TASK BRIEF:
Stop after the line containing "asd sdw asb": print each line exactly from the first line of the listing up to that point.

*** RECORDS SUPPLIED ***

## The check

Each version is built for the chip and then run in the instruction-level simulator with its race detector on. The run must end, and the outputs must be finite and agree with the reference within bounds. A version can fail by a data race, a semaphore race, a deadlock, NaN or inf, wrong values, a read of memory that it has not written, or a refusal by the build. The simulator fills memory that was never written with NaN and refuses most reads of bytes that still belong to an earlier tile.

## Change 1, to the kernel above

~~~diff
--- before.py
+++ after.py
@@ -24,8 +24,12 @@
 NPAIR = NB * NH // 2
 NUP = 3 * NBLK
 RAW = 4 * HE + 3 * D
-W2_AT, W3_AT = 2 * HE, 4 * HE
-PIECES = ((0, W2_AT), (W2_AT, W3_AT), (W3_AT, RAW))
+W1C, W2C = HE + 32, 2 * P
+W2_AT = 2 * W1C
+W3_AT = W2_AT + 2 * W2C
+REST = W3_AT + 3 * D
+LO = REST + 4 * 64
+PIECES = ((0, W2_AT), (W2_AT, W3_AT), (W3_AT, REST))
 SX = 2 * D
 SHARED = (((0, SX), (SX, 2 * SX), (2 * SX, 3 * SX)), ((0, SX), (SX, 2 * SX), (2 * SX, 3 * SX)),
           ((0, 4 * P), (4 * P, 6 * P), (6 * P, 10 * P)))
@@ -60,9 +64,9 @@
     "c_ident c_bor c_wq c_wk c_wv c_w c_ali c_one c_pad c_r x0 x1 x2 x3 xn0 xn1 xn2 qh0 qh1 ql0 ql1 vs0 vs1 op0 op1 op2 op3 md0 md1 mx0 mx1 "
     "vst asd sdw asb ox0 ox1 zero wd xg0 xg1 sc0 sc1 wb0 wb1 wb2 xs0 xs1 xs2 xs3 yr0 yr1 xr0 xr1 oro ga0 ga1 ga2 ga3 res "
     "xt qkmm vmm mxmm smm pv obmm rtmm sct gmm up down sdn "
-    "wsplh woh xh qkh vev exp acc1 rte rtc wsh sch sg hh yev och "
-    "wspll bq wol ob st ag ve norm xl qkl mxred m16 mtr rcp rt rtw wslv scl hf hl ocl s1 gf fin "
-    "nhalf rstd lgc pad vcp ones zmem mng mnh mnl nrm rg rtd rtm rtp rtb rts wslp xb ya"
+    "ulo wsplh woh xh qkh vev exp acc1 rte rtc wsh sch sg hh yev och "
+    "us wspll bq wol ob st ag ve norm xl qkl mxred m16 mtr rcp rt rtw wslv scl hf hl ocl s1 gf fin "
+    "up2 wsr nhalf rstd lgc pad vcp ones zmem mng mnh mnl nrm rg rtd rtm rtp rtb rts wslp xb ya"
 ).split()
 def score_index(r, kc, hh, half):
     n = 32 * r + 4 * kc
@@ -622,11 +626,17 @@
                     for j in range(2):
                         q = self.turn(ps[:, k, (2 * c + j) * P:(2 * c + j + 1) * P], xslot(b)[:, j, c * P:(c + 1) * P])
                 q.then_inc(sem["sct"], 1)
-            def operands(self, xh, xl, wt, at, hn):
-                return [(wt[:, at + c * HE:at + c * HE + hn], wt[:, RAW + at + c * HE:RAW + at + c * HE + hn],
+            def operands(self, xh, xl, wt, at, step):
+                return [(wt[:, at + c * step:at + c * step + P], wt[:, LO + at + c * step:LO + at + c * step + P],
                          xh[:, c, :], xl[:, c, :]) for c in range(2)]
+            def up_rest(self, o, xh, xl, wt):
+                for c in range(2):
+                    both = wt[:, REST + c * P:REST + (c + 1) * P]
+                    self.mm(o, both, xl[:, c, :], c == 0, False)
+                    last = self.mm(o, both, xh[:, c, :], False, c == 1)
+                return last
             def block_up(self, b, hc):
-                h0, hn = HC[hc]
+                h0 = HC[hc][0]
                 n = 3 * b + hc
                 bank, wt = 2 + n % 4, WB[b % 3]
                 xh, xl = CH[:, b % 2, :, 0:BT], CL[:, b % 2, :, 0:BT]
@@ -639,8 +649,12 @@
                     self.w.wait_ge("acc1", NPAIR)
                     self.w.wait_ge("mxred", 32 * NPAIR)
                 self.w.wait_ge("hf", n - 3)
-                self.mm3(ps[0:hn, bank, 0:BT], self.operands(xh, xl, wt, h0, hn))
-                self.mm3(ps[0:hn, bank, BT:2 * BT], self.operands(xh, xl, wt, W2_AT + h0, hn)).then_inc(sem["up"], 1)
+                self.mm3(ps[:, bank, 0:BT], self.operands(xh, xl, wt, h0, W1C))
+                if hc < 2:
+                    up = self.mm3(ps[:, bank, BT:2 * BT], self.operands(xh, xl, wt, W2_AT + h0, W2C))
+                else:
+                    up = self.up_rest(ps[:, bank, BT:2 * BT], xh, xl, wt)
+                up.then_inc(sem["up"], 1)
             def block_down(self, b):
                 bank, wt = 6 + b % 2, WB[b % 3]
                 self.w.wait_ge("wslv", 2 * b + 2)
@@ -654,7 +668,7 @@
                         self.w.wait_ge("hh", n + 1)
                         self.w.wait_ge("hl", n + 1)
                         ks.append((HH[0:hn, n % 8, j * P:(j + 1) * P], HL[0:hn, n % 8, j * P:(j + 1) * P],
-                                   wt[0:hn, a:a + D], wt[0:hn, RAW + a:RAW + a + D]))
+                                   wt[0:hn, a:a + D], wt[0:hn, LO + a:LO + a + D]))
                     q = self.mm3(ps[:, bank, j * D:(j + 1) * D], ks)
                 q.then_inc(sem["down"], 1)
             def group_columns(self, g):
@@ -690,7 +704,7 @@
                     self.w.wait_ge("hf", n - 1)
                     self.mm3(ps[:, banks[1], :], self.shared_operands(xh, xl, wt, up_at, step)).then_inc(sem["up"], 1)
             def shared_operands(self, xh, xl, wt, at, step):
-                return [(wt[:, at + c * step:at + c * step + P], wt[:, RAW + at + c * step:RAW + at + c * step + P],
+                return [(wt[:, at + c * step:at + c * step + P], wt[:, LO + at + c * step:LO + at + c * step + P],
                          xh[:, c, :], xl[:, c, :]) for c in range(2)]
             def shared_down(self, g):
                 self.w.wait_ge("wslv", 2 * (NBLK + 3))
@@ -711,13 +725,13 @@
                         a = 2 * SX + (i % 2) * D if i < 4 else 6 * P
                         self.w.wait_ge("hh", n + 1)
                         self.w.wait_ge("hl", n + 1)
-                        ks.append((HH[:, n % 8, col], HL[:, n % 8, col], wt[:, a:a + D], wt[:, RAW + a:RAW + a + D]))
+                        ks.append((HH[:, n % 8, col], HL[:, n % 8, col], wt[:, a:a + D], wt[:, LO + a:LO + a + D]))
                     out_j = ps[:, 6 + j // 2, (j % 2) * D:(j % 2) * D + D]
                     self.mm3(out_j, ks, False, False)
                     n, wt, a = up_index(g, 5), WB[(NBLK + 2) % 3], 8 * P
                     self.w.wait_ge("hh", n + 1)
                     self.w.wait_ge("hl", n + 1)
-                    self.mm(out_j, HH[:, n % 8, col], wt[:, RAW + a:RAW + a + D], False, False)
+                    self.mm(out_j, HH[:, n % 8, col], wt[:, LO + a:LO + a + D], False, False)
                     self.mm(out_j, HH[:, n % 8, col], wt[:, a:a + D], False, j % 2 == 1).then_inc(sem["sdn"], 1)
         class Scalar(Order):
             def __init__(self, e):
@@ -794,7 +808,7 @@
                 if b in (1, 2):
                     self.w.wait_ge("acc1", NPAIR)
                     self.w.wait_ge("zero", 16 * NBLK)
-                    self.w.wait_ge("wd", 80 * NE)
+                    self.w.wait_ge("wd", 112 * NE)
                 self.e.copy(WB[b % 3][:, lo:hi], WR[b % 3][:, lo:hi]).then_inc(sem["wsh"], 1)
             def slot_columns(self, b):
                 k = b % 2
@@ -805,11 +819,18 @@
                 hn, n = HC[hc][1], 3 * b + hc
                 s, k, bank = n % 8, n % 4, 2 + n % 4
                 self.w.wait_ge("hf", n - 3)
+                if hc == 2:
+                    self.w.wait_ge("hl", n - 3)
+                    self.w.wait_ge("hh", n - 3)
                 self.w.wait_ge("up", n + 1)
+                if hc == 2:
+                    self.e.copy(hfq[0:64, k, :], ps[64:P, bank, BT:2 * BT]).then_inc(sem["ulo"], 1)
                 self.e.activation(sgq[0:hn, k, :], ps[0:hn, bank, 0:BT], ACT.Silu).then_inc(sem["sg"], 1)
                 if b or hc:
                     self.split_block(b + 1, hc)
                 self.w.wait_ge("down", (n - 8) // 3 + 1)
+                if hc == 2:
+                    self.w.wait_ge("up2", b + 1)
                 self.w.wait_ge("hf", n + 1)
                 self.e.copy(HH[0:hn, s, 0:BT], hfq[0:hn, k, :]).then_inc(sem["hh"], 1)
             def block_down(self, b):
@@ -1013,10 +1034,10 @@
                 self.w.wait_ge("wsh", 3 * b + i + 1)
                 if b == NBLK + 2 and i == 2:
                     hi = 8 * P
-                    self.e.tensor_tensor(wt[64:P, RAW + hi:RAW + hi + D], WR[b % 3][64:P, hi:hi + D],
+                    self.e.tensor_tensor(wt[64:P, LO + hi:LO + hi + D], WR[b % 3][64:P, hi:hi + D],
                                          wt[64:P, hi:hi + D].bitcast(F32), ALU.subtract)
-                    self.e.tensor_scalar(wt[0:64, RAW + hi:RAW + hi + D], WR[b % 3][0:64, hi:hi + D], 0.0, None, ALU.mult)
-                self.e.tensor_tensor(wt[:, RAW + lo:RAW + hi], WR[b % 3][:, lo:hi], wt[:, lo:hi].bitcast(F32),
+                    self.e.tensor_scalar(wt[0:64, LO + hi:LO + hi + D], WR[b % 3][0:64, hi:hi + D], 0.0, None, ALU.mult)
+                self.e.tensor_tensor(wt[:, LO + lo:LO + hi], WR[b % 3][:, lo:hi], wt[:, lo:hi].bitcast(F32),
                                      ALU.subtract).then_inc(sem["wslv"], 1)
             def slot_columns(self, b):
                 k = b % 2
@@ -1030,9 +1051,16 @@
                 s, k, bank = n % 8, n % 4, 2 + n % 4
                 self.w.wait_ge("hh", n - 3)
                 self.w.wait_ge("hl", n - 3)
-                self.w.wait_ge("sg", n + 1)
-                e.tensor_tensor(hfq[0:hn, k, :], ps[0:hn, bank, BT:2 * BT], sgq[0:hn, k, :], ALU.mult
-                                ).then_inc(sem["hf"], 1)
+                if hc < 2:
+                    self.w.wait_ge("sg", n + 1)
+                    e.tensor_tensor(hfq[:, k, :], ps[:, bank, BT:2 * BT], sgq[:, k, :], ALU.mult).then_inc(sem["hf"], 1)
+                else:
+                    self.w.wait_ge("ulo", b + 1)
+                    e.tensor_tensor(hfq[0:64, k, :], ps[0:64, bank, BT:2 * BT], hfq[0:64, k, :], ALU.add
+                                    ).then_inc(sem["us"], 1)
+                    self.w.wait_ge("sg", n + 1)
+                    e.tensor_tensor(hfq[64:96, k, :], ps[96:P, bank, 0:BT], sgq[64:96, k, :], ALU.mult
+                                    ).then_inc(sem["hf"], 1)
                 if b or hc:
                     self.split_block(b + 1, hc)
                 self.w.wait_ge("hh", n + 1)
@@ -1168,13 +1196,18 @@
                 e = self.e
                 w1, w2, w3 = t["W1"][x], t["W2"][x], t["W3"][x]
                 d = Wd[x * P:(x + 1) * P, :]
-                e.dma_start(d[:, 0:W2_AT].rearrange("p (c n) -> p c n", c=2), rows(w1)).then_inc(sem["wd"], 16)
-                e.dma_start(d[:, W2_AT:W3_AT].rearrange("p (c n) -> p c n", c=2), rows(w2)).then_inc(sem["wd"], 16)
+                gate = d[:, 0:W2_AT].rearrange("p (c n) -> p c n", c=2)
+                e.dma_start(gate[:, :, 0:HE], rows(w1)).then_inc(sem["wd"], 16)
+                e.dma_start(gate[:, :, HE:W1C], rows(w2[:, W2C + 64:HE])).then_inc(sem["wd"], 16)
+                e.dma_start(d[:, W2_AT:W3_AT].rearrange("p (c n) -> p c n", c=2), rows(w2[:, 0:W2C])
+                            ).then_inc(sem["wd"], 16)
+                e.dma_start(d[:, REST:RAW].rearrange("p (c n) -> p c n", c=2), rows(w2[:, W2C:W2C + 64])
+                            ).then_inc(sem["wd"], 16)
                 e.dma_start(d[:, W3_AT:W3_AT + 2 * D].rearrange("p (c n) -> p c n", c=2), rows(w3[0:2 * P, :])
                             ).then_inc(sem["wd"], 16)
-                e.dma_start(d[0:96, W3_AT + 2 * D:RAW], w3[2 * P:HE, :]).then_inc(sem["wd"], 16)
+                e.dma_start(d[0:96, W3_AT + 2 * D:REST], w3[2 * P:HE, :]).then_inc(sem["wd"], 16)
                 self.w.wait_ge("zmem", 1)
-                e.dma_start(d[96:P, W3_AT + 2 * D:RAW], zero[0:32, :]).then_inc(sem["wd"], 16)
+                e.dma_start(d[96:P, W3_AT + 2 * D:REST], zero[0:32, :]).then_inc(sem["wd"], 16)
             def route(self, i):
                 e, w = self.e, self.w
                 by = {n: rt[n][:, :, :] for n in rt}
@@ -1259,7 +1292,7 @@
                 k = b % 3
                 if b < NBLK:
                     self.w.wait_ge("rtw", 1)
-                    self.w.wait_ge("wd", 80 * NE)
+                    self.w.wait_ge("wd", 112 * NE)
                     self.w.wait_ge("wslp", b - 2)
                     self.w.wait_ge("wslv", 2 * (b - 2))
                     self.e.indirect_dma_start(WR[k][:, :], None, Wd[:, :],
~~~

*** End of RECORDS SUPPLIED ***

SOLUTION:
## The check

Each version is built for the chip and then run in the instruction-level simulator with its race detector on. The run must end, and the outputs must be finite and agree with the reference within bounds. A version can fail by a data race, a semaphore race, a deadlock, NaN or inf, wrong values, a read of memory that it has not written, or a refusal by the build. The simulator fills memory that was never written with NaN and refuses most reads of bytes that still belong to an earlier tile.

## Change 1, to the kernel above

~~~diff
--- before.py
+++ after.py
@@ -24,8 +24,12 @@
 NPAIR = NB * NH // 2
 NUP = 3 * NBLK
 RAW = 4 * HE + 3 * D
-W2_AT, W3_AT = 2 * HE, 4 * HE
-PIECES = ((0, W2_AT), (W2_AT, W3_AT), (W3_AT, RAW))
+W1C, W2C = HE + 32, 2 * P
+W2_AT = 2 * W1C
+W3_AT = W2_AT + 2 * W2C
+REST = W3_AT + 3 * D
+LO = REST + 4 * 64
+PIECES = ((0, W2_AT), (W2_AT, W3_AT), (W3_AT, REST))
 SX = 2 * D
 SHARED = (((0, SX), (SX, 2 * SX), (2 * SX, 3 * SX)), ((0, SX), (SX, 2 * SX), (2 * SX, 3 * SX)),
           ((0, 4 * P), (4 * P, 6 * P), (6 * P, 10 * P)))
@@ -60,9 +64,9 @@
     "c_ident c_bor c_wq c_wk c_wv c_w c_ali c_one c_pad c_r x0 x1 x2 x3 xn0 xn1 xn2 qh0 qh1 ql0 ql1 vs0 vs1 op0 op1 op2 op3 md0 md1 mx0 mx1 "
     "vst asd sdw asb ox0 ox1 zero wd xg0 xg1 sc0 sc1 wb0 wb1 wb2 xs0 xs1 xs2 xs3 yr0 yr1 xr0 xr1 oro ga0 ga1 ga2 ga3 res "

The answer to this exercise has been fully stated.